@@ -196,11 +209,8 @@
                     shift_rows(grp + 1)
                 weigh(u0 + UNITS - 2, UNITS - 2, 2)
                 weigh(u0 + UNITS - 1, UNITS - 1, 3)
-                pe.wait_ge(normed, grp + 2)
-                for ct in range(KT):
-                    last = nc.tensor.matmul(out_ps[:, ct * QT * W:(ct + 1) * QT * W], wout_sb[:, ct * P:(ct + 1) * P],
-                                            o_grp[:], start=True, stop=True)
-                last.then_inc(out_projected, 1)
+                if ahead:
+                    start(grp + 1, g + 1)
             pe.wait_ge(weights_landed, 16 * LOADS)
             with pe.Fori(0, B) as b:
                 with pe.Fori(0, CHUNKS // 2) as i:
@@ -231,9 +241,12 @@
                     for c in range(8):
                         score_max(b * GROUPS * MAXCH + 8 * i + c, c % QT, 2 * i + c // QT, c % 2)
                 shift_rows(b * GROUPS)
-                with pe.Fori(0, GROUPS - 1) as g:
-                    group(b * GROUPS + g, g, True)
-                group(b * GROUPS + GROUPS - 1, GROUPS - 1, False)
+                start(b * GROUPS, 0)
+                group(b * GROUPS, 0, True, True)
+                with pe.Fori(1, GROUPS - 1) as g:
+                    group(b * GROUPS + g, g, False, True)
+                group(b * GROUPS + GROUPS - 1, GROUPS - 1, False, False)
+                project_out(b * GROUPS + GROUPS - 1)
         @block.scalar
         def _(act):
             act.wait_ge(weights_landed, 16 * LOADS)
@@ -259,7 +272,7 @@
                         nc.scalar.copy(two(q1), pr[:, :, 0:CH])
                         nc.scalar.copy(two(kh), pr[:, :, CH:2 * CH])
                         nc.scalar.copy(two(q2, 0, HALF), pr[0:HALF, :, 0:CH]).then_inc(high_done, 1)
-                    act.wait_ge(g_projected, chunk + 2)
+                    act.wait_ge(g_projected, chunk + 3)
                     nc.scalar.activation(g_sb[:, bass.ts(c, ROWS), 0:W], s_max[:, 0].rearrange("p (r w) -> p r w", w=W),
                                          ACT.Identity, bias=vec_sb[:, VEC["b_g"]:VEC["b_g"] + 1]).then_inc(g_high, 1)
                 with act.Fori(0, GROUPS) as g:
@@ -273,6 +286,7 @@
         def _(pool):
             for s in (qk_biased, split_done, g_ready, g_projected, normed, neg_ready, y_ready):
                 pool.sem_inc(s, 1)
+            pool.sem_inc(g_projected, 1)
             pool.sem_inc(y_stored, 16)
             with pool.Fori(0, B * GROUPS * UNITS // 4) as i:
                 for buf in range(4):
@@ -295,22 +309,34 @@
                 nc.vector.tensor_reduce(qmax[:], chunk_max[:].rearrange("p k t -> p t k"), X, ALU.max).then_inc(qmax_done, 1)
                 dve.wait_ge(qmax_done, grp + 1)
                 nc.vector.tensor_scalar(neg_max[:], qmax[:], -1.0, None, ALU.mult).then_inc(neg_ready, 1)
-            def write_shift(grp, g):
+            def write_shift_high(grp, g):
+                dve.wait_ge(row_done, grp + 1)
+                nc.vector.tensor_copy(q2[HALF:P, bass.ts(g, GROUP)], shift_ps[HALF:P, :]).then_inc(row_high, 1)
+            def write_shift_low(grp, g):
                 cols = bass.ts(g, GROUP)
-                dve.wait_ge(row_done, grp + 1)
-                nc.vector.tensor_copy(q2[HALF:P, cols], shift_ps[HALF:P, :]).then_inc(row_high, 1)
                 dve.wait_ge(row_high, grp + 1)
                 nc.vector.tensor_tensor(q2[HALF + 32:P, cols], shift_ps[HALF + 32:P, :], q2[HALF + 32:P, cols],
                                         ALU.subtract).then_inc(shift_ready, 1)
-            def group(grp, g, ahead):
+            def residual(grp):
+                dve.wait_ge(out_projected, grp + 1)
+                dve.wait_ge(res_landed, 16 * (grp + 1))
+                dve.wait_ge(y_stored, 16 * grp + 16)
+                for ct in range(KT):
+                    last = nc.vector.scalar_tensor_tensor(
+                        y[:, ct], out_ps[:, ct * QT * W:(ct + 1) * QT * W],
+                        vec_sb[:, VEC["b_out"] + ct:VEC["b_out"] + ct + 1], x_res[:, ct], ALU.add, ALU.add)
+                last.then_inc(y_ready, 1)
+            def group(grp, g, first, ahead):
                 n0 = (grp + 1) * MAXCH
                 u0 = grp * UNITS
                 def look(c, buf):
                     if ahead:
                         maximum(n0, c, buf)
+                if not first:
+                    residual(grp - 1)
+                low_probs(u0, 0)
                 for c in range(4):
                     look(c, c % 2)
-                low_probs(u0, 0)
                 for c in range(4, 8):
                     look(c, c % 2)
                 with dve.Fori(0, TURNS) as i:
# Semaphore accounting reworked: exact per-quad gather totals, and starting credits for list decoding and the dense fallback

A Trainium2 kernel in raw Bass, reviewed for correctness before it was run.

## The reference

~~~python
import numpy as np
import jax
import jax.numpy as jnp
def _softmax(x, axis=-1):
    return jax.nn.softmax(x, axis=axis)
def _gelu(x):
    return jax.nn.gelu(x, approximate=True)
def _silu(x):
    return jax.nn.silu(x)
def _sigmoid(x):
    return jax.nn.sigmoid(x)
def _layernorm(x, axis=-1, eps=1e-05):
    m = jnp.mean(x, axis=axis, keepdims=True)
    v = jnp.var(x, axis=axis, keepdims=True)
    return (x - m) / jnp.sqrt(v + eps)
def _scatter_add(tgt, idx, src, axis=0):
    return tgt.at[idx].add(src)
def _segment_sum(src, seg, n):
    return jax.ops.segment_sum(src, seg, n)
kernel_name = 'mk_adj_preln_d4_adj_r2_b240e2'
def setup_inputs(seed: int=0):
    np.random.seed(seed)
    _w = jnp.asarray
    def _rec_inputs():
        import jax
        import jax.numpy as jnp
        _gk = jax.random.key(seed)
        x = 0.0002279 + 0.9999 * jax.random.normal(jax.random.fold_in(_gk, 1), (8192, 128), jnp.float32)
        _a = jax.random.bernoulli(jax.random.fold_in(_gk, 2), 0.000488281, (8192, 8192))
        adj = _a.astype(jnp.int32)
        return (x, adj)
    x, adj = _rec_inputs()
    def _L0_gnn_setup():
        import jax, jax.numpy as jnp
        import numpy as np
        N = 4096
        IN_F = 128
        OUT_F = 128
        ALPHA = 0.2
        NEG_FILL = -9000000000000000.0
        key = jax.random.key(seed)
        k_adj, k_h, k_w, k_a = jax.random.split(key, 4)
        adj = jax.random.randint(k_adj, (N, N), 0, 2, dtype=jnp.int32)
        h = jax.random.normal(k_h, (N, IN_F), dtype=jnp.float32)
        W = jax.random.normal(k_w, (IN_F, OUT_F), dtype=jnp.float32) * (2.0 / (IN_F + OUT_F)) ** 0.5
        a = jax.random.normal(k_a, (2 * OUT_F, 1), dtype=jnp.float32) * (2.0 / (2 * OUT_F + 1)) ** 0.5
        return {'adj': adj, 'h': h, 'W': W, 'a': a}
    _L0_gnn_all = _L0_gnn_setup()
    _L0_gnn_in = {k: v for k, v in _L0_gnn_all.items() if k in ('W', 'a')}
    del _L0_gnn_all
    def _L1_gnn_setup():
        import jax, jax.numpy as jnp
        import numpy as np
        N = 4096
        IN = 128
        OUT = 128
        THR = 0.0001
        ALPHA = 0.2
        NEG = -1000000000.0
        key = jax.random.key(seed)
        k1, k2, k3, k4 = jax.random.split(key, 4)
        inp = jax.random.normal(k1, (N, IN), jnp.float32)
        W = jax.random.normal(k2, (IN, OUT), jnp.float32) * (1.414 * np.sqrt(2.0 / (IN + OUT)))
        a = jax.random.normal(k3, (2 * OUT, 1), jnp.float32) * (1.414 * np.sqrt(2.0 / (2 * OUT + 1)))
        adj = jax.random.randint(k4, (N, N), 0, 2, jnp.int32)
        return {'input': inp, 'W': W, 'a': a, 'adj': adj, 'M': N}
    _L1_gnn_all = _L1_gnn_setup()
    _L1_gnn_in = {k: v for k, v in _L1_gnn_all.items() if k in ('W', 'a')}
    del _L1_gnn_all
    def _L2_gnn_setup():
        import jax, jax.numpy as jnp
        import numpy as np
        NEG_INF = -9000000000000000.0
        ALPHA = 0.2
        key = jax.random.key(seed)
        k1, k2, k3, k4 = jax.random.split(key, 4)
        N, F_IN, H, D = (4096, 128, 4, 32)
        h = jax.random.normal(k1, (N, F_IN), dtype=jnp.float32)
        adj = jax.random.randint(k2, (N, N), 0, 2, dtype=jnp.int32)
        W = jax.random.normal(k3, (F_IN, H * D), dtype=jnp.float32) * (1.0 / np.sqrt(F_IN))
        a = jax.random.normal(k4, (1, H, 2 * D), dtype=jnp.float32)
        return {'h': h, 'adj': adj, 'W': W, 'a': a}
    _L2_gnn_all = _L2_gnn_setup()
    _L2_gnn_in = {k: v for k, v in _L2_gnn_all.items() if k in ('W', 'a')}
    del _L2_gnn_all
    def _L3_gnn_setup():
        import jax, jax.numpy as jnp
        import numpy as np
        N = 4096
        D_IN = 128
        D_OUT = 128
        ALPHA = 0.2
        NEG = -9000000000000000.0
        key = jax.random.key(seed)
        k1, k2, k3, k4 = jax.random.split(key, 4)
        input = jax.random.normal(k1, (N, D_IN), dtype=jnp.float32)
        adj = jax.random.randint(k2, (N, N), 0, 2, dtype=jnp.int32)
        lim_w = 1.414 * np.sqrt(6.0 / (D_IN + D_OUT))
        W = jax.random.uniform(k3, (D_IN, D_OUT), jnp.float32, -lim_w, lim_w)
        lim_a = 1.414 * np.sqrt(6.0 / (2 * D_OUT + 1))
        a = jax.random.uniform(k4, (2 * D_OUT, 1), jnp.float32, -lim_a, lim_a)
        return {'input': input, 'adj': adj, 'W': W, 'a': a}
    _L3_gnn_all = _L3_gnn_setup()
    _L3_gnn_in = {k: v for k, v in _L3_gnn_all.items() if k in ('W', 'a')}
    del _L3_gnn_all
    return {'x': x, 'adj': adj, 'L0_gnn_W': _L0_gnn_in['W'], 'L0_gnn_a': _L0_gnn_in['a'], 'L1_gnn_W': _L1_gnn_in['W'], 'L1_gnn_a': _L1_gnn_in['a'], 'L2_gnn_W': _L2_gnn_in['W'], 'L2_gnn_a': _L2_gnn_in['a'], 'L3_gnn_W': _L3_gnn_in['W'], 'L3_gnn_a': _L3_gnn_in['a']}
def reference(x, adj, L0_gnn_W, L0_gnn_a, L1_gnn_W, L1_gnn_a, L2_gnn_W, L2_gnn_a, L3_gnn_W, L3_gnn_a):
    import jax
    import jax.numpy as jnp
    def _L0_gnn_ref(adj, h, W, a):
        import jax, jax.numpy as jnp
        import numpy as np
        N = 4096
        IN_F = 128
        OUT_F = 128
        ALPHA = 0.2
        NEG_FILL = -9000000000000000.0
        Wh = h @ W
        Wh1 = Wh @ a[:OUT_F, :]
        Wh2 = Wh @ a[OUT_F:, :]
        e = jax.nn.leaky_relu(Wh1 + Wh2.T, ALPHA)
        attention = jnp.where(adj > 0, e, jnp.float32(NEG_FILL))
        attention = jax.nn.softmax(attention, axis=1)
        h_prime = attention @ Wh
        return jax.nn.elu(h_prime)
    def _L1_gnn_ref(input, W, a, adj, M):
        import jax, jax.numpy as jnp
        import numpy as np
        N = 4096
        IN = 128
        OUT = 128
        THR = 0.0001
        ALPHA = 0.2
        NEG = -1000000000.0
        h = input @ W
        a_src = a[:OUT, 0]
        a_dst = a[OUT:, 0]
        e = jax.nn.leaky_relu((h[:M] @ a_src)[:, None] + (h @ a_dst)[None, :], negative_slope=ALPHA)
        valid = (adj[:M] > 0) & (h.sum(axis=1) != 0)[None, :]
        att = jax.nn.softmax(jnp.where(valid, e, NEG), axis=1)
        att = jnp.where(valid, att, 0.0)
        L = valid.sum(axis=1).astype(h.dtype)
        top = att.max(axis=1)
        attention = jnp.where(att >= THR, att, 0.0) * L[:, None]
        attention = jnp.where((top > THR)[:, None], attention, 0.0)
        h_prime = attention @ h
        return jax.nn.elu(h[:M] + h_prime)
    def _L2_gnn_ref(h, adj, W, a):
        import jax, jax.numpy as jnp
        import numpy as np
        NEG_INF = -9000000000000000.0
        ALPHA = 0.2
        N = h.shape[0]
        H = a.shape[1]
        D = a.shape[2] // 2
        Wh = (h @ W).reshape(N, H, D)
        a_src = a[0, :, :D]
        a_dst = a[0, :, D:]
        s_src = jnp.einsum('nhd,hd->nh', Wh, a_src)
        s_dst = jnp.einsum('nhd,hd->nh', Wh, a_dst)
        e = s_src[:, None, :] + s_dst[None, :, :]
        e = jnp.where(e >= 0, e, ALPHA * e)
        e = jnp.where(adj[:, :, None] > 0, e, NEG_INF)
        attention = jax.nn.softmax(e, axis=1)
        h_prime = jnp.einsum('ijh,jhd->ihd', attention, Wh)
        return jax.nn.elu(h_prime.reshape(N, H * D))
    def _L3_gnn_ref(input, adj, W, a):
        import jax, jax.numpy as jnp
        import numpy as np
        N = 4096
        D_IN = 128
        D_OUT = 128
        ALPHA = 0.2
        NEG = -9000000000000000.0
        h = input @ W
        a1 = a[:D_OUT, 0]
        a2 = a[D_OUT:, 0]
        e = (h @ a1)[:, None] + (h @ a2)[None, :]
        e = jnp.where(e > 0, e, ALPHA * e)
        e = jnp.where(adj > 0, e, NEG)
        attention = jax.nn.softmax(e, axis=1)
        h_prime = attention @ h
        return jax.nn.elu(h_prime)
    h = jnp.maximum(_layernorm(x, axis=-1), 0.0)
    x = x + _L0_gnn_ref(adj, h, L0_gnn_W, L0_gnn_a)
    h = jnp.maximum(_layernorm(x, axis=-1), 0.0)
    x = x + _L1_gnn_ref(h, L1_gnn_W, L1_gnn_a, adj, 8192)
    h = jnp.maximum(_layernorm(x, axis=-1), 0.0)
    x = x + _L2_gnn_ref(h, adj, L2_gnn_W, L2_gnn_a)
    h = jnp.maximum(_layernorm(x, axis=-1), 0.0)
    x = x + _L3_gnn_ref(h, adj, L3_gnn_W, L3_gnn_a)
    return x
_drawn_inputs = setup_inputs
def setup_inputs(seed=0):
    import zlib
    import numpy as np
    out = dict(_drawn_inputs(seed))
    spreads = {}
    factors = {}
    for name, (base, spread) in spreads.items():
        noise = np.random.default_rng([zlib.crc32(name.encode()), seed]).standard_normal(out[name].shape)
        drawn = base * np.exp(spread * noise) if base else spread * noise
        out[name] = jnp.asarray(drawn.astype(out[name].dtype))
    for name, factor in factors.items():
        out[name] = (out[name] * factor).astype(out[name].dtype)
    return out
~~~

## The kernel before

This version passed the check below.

**********

## WHAT YOU WILL DO
Filter the data above, keeping only lines that include the string "noise".

## YOUR SOLUTION
        noise = np.random.default_rng([zlib.crc32(name.encode()), seed]).standard_normal(out[name].shape)
        drawn = base * np.exp(spread * noise) if base else spread * noise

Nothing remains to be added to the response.